The findings expose the architectural and training regime sensitivities inherent in EEG transfer learning pipelines. The probe-SFT asymmetry signals the need for caution with external adaptation during fine-tuning, and parameter-efficient adaptation strategies warrant further investigation to mitigate negative transfer. The documented dominance of compact, EEG-specific models (CBraMod) reinforces recent skepticism about the necessity of large-scale foundation models in EEG [eegfmworth2026].

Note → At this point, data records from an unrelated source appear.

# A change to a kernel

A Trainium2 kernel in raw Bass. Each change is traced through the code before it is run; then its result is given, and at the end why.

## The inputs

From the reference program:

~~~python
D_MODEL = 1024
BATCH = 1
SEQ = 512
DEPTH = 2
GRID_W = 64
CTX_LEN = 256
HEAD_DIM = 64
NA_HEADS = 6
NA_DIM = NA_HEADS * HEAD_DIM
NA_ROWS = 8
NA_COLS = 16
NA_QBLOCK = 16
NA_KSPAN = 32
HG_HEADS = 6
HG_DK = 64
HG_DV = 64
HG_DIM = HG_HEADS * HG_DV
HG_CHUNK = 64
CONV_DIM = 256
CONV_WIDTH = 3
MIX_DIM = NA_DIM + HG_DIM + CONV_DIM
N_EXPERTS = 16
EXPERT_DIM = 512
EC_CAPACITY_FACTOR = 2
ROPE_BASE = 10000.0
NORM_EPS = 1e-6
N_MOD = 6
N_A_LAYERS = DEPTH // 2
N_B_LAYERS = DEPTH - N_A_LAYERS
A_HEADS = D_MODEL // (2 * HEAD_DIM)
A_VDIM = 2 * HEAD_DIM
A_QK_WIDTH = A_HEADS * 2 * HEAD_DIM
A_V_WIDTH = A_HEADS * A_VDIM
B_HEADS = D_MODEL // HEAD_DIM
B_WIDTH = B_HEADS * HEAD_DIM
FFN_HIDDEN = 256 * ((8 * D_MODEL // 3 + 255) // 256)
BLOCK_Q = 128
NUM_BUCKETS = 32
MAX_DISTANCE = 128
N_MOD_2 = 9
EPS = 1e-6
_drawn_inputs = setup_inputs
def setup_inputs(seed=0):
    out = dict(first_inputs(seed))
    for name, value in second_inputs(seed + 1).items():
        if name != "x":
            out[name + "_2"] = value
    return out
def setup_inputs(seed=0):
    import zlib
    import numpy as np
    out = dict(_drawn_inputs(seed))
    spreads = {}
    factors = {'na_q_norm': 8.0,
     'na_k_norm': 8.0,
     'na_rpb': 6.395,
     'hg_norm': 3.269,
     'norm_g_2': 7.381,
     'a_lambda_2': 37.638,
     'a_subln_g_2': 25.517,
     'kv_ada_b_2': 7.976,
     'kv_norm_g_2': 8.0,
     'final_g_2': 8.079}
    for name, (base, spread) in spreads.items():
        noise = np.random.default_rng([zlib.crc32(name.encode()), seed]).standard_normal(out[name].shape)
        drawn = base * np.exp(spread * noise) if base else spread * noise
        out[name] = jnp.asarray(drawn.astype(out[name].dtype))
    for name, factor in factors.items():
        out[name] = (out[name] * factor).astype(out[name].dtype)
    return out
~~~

Limitations and Future Directions

The evaluation is restricted to probe and SFT regimes, omitting parameter-efficient fine-tuning (LoRA, DoRA) and alternate adaptation workflows (LP-FT, source-free unsupervised methods). Model comparisons confound architecture with pretraining corpus size and normalization strategies; disentangling these variables would clarify causal effects. FACED emotion recognition remains unsolved for foundation models, highlighting non-transferability of resting-state/motor imagery pretraining to affective tasks. High seed variance in some experiments (std > 8pp) suggests convergence reliability issues. Further research should investigate regime-aware adaptation, explicitly separate architectural and dataset effects, and extend the benchmark to parameter-efficient or source-free transfer settings.

Conclusion

The study establishes that channel adaptation must be carefully matched to model architecture and training regime in EEG foundation models. The principal deployment decisions are rigid vs. flexible architecture and probe vs. SFT regime, with method selection secondary. Compact, specialized models like CBraMod demonstrate state-of-the-art performance across most tasks. The findings advise against indiscriminate application of external channel adaptation during fine-tuning, underscore the utility of native channel handling mechanisms, and invite further critical evaluation of foundation model scale and adaptation strategy in EEG AI pipelines.